Fig 3. Electrophysiological results over the 700 ms post-stimulus period (stimulus onset: 0 ms) of session A.

(A1 and C1) Group-averaged (n = 15) ERP waveforms for Go (A1) and NoGo (C1) conditions, superimposed across the 110 recording channels (e1–e110). (A2 and C2) Microstate segmentation results for Go (A2) and NoGo (C2) conditions. The temporal distribution of the microstates in each condition revealed by the spatio-temporal segmentation analysis applied on session A dataset is reported on the curve of the global field power (GFP) (i.e., the variance of the 110 channels over the whole scalp at a given time point). Each microstate and its temporal window are indicated by different colors; the same color indicates the same microstate. (B) Mean topographic maps and related mean LAURA source estimations (in red panels) corresponding to each microstate for the group-averaged ERP data. All topographic maps are plotted with nasion upward and left scalp leftward; each map is scaled separately with respect to its maximum and minimum values to optimise the contrast. The current density maxima resulting from source estimations (green: low current density; red: high current density) are rendered on horizontal slices of MNI152 template brain (left hemisphere on the left side); source estimation for each microstate is independently scaled with respect to its maximum value.

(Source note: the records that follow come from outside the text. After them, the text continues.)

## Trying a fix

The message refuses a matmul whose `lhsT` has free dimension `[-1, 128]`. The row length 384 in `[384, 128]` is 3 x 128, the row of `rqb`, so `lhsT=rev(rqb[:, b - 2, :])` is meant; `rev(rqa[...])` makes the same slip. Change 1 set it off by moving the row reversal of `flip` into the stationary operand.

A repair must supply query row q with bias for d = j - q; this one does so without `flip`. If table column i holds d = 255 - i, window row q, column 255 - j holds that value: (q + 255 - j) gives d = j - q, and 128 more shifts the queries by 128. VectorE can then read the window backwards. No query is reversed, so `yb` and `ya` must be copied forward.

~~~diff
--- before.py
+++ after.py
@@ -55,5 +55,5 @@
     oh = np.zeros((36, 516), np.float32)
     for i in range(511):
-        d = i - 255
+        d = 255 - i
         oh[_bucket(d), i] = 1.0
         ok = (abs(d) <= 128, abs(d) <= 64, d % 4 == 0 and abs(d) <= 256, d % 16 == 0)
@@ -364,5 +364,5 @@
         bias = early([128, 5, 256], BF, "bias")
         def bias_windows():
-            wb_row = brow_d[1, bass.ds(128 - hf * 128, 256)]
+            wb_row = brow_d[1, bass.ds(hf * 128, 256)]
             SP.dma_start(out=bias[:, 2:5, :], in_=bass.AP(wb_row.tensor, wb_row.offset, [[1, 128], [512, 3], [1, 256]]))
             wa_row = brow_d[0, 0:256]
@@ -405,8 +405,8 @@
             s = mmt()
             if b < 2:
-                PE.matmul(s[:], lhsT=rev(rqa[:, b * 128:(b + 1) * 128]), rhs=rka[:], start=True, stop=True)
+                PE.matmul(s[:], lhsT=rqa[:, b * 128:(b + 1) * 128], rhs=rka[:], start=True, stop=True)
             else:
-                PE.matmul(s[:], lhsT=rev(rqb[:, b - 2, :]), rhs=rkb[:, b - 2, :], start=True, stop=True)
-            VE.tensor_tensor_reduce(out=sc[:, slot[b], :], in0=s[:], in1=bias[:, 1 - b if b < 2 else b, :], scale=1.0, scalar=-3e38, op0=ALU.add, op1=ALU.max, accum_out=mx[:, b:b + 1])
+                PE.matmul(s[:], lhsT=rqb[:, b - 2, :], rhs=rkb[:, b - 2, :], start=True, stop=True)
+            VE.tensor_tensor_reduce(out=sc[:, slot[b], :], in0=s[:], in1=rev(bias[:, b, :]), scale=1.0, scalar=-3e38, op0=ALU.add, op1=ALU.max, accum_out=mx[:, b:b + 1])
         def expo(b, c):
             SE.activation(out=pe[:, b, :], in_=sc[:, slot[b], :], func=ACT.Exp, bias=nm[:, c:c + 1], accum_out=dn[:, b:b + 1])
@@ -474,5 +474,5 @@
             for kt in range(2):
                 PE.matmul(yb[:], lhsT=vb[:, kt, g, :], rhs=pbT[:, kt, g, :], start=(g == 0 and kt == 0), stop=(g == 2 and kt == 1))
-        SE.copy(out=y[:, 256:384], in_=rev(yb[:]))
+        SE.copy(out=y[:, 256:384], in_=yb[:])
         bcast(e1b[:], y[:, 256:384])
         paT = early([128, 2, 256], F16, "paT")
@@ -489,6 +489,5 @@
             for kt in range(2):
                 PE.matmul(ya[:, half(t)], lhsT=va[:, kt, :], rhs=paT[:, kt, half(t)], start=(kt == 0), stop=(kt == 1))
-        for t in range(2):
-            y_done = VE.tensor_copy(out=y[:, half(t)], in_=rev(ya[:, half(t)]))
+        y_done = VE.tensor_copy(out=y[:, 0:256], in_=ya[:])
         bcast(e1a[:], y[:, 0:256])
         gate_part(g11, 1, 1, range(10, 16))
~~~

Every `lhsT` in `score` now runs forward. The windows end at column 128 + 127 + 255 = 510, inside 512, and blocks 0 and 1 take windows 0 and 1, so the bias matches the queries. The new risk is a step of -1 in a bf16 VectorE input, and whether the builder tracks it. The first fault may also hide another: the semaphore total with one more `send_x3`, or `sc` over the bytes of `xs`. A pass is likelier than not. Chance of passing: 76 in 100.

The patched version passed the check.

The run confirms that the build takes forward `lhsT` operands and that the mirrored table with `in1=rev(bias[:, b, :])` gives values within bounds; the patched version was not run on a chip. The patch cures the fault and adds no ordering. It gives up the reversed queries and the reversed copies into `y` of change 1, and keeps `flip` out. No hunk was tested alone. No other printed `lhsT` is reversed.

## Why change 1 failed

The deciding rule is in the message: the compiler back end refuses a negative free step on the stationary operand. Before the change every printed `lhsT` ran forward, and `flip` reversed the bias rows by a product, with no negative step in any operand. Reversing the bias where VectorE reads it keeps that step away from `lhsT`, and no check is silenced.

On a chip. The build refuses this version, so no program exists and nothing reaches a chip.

Fig 4. Electrophysiological results over the 700 ms post-stimulus period (stimulus onset: 0 ms) of session B.

(A1 and C1) Group-averaged (n = 15) ERP waveforms for Motor Imagery (MI) (A1) and NoGo Motor Imagery (NoGoMI) (C1) conditions, superimposed across the 110 recording channels (e1–e110). (A2 and C2) Microstate segmentation results for MI (A2) and NoGoMI (C2) conditions. (B) Mean topographic maps and related mean LAURA source estimations (in red panels) corresponding to each microstate for group-averaged ERP data. All other conventions as in Fig 3.

Fig 5. Statistical comparisons of LAURA source estimations between condition-specific microstates.

NoGo vs. Go conditions. (A) NoGo-Map 5 vs. Go-Map 6. (B) NoGo-Map 8 vs. Go-Map 7. (C) NoGo-Map 10 vs. Go-Map 9. All significant voxels are colored (t ₍₁₄₎ > 2.14 / < -2.14, P < 0.05): positive t-values (red color) indicate higher current source densities in NoGo than in Go condition; negative t-values (blue color) indicate higher current source densities in Go than in NoGo condition. LAURA solutions are rendered on MNI152 template brain.

Fig 6. Statistical comparisons of LAURA source estimations between condition-specific microstates.

MI vs.: NoGoMI, Go, NoGo conditions. (A) MI-Map 5 vs. NoGoMI-Map 4. (B) MI-Map 5 vs. Go-Map 6. (C) MI-Map 5 vs. NoGo-Map 5. Positive t-values (red color) indicate higher current source densities in MI than in the compared condition; negative t-values (blue color) indicate higher current source densities in the compared condition than in MI condition. All other conventions as in Fig 5.